Task instructions:
The required answer is every line of the data containing the word "result".

Provided information:
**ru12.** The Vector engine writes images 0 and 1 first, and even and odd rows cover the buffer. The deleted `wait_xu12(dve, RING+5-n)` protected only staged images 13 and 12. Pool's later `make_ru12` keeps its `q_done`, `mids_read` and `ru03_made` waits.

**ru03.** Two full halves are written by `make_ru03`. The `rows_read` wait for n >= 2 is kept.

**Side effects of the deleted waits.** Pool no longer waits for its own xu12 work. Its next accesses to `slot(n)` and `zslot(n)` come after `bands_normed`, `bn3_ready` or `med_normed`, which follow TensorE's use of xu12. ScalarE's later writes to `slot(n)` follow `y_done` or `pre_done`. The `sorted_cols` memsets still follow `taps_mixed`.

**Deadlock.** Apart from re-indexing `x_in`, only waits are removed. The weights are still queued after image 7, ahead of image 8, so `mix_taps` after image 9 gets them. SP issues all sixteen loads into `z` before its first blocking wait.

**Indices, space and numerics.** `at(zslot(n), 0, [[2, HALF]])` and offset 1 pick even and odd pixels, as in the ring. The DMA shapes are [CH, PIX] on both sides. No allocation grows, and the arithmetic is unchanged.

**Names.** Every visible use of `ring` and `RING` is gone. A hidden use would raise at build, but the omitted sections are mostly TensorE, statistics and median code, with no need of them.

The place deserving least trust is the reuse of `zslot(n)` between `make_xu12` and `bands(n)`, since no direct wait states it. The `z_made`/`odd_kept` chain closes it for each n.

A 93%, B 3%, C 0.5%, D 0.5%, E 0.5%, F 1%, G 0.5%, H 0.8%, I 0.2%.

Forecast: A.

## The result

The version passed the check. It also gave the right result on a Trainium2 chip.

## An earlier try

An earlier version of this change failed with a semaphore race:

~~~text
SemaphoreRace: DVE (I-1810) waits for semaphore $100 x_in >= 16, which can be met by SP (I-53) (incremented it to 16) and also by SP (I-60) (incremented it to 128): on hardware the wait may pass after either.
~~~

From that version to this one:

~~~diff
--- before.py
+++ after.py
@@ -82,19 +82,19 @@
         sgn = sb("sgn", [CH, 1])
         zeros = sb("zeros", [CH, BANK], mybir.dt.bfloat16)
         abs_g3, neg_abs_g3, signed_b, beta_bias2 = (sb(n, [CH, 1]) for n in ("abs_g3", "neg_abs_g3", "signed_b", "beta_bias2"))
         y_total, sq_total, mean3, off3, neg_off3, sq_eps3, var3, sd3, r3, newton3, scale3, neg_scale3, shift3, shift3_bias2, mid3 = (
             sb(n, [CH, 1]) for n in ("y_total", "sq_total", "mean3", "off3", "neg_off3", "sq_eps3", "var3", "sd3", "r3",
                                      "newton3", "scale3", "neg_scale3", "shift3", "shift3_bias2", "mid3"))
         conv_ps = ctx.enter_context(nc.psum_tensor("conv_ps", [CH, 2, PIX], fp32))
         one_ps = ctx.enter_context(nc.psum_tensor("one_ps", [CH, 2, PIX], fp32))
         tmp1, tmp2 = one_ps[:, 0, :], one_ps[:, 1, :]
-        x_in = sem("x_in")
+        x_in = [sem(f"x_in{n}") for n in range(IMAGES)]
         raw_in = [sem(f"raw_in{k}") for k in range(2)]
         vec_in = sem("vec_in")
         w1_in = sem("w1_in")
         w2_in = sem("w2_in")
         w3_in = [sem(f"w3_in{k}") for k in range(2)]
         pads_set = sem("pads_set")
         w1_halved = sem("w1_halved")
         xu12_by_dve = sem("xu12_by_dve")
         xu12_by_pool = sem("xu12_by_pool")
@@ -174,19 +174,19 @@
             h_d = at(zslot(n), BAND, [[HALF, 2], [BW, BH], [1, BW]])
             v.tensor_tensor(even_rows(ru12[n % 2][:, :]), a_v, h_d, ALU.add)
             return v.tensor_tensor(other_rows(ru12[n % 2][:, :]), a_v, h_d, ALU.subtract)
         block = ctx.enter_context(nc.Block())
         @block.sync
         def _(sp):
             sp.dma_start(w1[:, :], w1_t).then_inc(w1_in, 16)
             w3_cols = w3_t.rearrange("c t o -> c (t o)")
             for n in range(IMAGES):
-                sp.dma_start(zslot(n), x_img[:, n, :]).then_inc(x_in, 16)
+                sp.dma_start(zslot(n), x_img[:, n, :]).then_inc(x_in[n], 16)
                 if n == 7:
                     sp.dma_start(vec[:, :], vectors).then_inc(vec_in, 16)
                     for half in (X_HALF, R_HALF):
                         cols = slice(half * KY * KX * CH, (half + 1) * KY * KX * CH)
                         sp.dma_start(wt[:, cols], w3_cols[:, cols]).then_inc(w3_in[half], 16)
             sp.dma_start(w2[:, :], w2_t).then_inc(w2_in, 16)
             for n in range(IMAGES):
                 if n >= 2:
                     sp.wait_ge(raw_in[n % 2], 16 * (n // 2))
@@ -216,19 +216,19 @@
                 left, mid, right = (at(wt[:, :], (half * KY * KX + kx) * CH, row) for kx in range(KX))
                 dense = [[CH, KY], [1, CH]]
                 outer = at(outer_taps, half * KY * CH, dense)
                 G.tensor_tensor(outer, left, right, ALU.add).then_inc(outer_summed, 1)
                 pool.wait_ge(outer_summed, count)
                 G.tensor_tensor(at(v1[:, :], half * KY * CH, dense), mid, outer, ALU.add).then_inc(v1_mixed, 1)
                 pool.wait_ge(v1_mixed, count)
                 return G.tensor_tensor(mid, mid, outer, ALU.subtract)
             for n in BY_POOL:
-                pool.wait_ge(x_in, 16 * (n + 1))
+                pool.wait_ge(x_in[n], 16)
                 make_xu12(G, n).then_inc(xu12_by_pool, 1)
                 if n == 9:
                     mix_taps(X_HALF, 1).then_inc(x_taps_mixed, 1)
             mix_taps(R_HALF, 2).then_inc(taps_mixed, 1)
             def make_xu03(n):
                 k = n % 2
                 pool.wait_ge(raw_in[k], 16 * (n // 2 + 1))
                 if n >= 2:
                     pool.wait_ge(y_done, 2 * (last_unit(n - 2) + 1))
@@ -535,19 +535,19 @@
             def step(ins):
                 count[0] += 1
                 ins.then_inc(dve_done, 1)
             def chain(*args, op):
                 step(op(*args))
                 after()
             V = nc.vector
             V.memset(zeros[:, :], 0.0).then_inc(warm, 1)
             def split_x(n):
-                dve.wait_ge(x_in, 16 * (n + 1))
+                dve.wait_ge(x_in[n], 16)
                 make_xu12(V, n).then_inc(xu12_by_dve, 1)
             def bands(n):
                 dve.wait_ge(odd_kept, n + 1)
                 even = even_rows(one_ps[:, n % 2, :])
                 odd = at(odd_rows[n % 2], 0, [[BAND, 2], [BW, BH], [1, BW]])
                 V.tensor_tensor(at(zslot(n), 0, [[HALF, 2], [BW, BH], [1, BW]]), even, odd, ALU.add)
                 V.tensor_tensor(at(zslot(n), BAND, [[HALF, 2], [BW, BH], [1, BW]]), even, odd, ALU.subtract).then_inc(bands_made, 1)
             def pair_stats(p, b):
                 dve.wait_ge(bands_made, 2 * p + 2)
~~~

Output for this task:
## The result
The version passed the check. It also gave the right result on a Trainium2 chip.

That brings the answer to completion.